The spirit bear (also known as Kermode Bear) makes its home in the Great Bear Rainforest. © Andrew Wright / www.cold-coast.com

Greenpeace fought for a decade to ensure greater protection for the magnificent Great Bear Rainforest, and continues to work with the B.C. government and other partners to ensure the forest’s long-term sustainability.

Stretching along the coast from Vancouver to Alaska, the Great Bear Rainforest is the largest tract of intact coastal temperate rainforest in the world. The forest was threatened by industrial logging and mining. Habitat for elk, eagles and bears was being destroyed.

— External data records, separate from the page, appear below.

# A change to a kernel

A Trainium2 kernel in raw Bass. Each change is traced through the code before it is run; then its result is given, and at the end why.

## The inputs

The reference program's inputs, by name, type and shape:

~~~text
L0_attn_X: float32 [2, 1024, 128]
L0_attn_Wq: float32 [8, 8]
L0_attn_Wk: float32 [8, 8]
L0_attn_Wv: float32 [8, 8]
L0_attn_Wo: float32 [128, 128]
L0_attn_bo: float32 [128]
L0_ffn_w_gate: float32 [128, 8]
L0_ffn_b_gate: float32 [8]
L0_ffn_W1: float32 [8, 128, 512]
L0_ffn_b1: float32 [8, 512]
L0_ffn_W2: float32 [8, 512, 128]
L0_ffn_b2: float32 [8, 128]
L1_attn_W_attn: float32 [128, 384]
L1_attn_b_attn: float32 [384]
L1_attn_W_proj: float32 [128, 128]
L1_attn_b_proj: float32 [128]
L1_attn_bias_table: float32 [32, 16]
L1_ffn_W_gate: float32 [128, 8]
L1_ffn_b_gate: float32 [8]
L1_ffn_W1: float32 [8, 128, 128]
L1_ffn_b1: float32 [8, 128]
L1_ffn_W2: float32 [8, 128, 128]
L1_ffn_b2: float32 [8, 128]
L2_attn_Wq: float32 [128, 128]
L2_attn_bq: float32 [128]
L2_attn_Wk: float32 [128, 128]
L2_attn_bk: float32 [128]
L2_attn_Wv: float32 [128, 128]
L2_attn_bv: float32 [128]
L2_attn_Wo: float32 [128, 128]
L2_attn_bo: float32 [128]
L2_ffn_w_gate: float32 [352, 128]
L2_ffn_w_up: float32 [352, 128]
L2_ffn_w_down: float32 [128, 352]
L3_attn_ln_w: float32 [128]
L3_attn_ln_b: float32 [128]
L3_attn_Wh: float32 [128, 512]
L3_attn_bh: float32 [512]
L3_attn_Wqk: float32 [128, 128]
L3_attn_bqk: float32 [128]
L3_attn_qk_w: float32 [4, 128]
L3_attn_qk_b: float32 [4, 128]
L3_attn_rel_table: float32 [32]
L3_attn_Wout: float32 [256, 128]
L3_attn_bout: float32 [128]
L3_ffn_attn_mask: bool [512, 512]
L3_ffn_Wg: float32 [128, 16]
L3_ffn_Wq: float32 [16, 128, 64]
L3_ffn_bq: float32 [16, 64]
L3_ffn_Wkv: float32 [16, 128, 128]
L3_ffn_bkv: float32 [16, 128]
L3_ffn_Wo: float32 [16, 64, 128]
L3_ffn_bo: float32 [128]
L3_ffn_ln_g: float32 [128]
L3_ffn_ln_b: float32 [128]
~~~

On March 31, 2009, the B.C. government announced the preservation of 50 per cent of the Great Bear Rainforest, following through on part of its 2006 promise to protect 70 per cent. Greenpeace, our environmental partners, the B.C. government, First Nations and logging companies celebrated. The B.C. government called the agreement the “most significant environmental announcement in the province’s history.” We agree.

The Great Bear Rainforest agreement also includes more restrictive logging regulations, recognizes First Nations as governments and supports sustainable development in First Nations communities. Although many parts of the plan are being implemented, Greenpeace’s campaign to protect the rainforest is not over. The B.C. government has committed to setting aside 70 per cent of the natural level of old growth forest by 2014. We will make sure it does.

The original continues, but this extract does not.